Restate the records below word for word.

-- EXCERPTED DATA follows --

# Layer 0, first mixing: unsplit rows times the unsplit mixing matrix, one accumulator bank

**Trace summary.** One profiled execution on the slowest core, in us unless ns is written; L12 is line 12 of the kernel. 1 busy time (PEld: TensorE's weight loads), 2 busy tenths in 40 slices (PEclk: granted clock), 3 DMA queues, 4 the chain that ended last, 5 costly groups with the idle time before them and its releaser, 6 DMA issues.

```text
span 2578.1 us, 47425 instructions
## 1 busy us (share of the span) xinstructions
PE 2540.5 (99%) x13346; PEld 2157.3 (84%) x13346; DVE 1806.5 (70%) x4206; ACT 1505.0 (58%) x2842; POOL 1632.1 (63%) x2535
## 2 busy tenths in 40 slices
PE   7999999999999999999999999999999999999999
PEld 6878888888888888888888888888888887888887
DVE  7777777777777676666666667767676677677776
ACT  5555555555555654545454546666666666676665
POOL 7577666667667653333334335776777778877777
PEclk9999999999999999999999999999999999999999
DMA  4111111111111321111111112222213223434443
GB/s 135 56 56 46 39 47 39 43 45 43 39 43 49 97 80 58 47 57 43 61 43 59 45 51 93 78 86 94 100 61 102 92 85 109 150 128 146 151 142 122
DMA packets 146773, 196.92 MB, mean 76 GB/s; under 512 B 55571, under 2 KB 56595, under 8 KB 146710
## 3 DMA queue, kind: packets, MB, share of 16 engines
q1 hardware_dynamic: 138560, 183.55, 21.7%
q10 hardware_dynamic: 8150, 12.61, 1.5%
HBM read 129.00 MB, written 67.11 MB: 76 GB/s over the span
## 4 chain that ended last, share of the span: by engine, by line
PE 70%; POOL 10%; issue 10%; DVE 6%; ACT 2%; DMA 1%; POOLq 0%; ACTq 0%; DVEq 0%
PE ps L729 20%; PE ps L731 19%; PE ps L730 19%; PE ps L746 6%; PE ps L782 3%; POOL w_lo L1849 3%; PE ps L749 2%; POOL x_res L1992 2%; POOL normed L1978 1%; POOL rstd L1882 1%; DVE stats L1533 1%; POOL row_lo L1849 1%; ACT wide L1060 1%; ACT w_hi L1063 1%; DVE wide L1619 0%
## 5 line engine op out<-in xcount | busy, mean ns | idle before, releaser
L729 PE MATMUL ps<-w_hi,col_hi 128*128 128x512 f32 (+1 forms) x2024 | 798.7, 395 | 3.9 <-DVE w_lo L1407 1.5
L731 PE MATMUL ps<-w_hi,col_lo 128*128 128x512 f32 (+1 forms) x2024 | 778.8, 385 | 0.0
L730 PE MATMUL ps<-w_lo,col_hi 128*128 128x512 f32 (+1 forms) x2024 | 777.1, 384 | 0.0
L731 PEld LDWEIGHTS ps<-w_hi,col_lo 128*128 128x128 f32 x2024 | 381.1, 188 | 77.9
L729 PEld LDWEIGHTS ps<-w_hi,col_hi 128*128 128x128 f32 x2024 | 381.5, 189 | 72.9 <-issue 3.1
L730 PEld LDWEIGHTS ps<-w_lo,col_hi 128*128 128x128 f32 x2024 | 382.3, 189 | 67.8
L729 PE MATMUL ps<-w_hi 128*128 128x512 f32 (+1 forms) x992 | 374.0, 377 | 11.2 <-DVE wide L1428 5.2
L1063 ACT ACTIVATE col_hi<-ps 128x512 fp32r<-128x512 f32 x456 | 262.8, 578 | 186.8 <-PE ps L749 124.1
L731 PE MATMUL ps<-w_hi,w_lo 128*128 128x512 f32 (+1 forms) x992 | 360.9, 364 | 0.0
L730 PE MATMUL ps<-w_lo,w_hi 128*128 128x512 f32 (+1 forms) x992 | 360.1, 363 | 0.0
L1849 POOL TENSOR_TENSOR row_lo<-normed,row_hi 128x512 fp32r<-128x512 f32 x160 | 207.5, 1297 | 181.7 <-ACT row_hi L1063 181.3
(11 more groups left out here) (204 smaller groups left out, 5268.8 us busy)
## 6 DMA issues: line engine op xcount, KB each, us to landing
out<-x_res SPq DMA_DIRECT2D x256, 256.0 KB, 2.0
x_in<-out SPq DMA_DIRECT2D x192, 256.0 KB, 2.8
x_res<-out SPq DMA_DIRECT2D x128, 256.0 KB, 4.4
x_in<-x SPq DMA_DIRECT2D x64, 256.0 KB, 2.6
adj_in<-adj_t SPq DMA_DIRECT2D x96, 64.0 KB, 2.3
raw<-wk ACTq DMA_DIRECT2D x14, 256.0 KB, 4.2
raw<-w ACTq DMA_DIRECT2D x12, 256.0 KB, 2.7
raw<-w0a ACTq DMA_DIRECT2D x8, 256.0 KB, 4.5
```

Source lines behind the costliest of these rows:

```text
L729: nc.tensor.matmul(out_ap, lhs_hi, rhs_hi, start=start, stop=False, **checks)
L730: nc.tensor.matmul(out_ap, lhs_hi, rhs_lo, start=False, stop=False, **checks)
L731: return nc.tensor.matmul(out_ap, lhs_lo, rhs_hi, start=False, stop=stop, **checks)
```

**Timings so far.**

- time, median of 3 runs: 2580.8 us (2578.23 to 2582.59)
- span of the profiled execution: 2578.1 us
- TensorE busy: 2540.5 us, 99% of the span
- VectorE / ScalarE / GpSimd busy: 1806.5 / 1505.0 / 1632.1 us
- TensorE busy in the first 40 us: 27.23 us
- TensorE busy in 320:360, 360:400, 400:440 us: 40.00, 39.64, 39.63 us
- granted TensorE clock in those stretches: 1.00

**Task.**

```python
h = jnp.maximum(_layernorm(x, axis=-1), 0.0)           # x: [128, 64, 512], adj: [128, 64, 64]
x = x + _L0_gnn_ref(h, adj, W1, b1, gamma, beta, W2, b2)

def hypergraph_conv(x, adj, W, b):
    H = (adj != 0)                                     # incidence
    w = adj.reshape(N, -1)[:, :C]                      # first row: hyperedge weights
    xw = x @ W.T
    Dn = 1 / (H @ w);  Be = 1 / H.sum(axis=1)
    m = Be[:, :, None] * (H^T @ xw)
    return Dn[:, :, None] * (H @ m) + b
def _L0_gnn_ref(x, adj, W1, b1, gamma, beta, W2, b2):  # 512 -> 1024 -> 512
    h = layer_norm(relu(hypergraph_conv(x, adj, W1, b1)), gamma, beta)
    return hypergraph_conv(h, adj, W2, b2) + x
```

-- EXCERPTED DATA concluded --

SOLUTION:
# Layer 0, first mixing: unsplit rows times the unsplit mixing matrix, one accumulator bank

**Trace summary.** One profiled execution on the slowest core, in us unless ns is written; L12 is line 12 of the kernel. 1 busy time (PEld: TensorE's weight loads), 2 busy tenths in 40 slices (PEclk: granted clock), 3 DMA queues, 4 the chain that ended last, 5 costly groups with the idle time before them and its releaser, 6 DMA issues.

```text
span 2578.1 us, 47425 instructions
## 1 busy us (share of the span) xinstructions
PE 2540.5 (99%) x13346; PEld 2157.3 (84%) x13346; DVE 1806.5 (70%) x4206; ACT 1505.0 (58%) x2842; POOL 1632.1 (63%) x2535
## 2 busy tenths in 40 slices
PE   7999999999999999999999999999999999999999
PEld 6878888888888888888888888888888887888887
DVE  7777777777777676666666667767676677677776
ACT  5555555555555654545454546666666666676665
POOL 7577666667667653333334335776777778877777
PEclk9999999999999999999999999999999999999999
DMA  4111111111111321111111112222213223434443
GB/s 135 56 56 46 39 47 39 43 45 43 39 43 49 97 80 58 47 57 43 61 43 59 45 51 93 78 86 94 100 61 102 92 85 109 150 128 146 151 142 122
DMA packets 146773, 196.92 MB, mean 76 GB/s; under 512 B 55571, under 2 KB 56595, under 8 KB 146710
## 3 DMA queue, kind: packets, MB, share of 16 engines
q1 hardware_dynamic: 138560, 183.55, 21.7%
q10 hardware_dynamic: 8150, 12.61, 1.5%
HBM read 129.00 MB, written 67.11 MB: 76 GB/s over the span
## 4 chain that ended last, share of the span: by engine, by line
PE 70%; POOL 10%; issue 10%; DVE 6%; ACT 2%; DMA 1%; POOLq 0%; ACTq 0%; DVEq 0%
PE ps L729 20%; PE ps L731 19%; PE ps L730 19%; PE ps L746 6%; PE ps L782 3%; POOL w_lo L1849 3%; PE ps L749 2%; POOL x_res L1992 2%; POOL normed L1978 1%; POOL rstd L1882 1%; DVE stats L1533 1%; POOL row_lo L1849 1%; ACT wide L1060 1%; ACT w_hi L1063 1%; DVE wide L1619 0%
## 5 line engine op out<-in xcount | busy, mean ns | idle before, releaser
L729 PE MATMUL ps<-w_hi,col_hi 128*128 128x512 f32 (+1 forms) x2024 | 798.7, 395 | 3.9 <-DVE w_lo L1407 1.5
L731 PE MATMUL ps<-w_hi,col_lo 128*128 128x512 f32 (+1 forms) x2024 | 778.8, 385 | 0.0
L730 PE MATMUL ps<-w_lo,col_hi 128*128 128x512 f32 (+1 forms) x2024 | 777.1, 384 | 0.0
L731 PEld LDWEIGHTS ps<-w_hi,col_lo 128*128 128x128 f32 x2024 | 381.1, 188 | 77.9
L729 PEld LDWEIGHTS ps<-w_hi,col_hi 128*128 128x128 f32 x2024 | 381.5, 189 | 72.9 <-issue 3.1
L730 PEld LDWEIGHTS ps<-w_lo,col_hi 128*128 128x128 f32 x2024 | 382.3, 189 | 67.8
L729 PE MATMUL ps<-w_hi 128*128 128x512 f32 (+1 forms) x992 | 374.0, 377 | 11.2 <-DVE wide L1428 5.2
L1063 ACT ACTIVATE col_hi<-ps 128x512 fp32r<-128x512 f32 x456 | 262.8, 578 | 186.8 <-PE ps L749 124.1
L731 PE MATMUL ps<-w_hi,w_lo 128*128 128x512 f32 (+1 forms) x992 | 360.9, 364 | 0.0
L730 PE MATMUL ps<-w_lo,w_hi 128*128 128x512 f32 (+1 forms) x992 | 360.1, 363 | 0.0
L1849 POOL TENSOR_TENSOR row_lo<-normed,row_hi 128x512 fp32r<-128x512 f32 x160 | 207.5, 1297 | 181.7 <-ACT row_hi L1063 181.3
(11 more groups left out here) (204 smaller groups left out, 5268.8 us busy)
## 6 DMA issues: line engine op xcount, KB each, us to landing
out<-x_res SPq DMA_DIRECT2D x256, 256.0 KB, 2.0
x_in<-out SPq DMA_DIRECT2D x192, 256.0 KB, 2.8
x_res<-out SPq DMA_DIRECT2D x128, 256.0 KB, 4.4
x_in<-x SPq DMA_DIRECT2D x64, 256.0 KB, 2.6
adj_in<-adj_t SPq DMA_DIRECT2D x96, 64.0 KB, 2.3
raw<-wk ACTq DMA_DIRECT2D x14, 256.0 KB, 4.2
raw<-w ACTq DMA_DIRECT2D x12, 256.0 KB, 2.7
raw<-w0a ACTq DMA_DIRECT2D x8, 256.0 KB, 4.5
```

Source lines behind the costliest of these rows:

```text
L729: nc.tensor.matmul(out_ap, lhs_hi, rhs_hi, start=start, stop=False, **checks)
L730: nc.tensor.matmul(out_ap, lhs_hi, rhs_lo, start=False, stop=False, **checks)
L731: return nc.tensor.matmul(out_ap, lhs_lo, rhs_hi, start=False, stop=stop, **checks)
```

**Timings so far.**

- time, median of 3 runs: 2580.8 us (2578.23 to 2582.59)
- span of the profiled execution: 2578.1 us
- TensorE busy: 2540.5 us, 99% of the span
- VectorE / ScalarE / GpSimd busy: 1806.5 / 1505.0 / 1632.1 us
- TensorE busy in the first 40 us: 27.23 us
- TensorE busy in 320:360, 360:400, 400:440 us: 40.00, 39.64, 39.63 us
- granted TensorE clock in those stretches: 1.00

**Task.**

```python
h = jnp.maximum(_layernorm(x, axis=-1), 0.0)           # x: [128, 64, 512], adj: [128, 64, 64]
x = x + _L0_gnn_ref(h, adj, W1, b1, gamma, beta, W2, b2)

def hypergraph_conv(x, adj, W, b):
    H = (adj != 0)                                     # incidence
    w = adj.reshape(N, -1)[:, :C]                      # first row: hyperedge weights
    xw = x @ W.T
    Dn = 1 / (H @ w);  Be = 1 / H.sum(axis=1)
    m = Be[:, :, None] * (H^T @ xw)
    return Dn[:, :, None] * (H @ m) + b
def _L0_gnn_ref(x, adj, W1, b1, gamma, beta, W2, b2):  # 512 -> 1024 -> 512
    h = layer_norm(relu(hypergraph_conv(x, adj, W1, b1)), gamma, beta)
    return hypergraph_conv(h, adj, W2, b2) + x
```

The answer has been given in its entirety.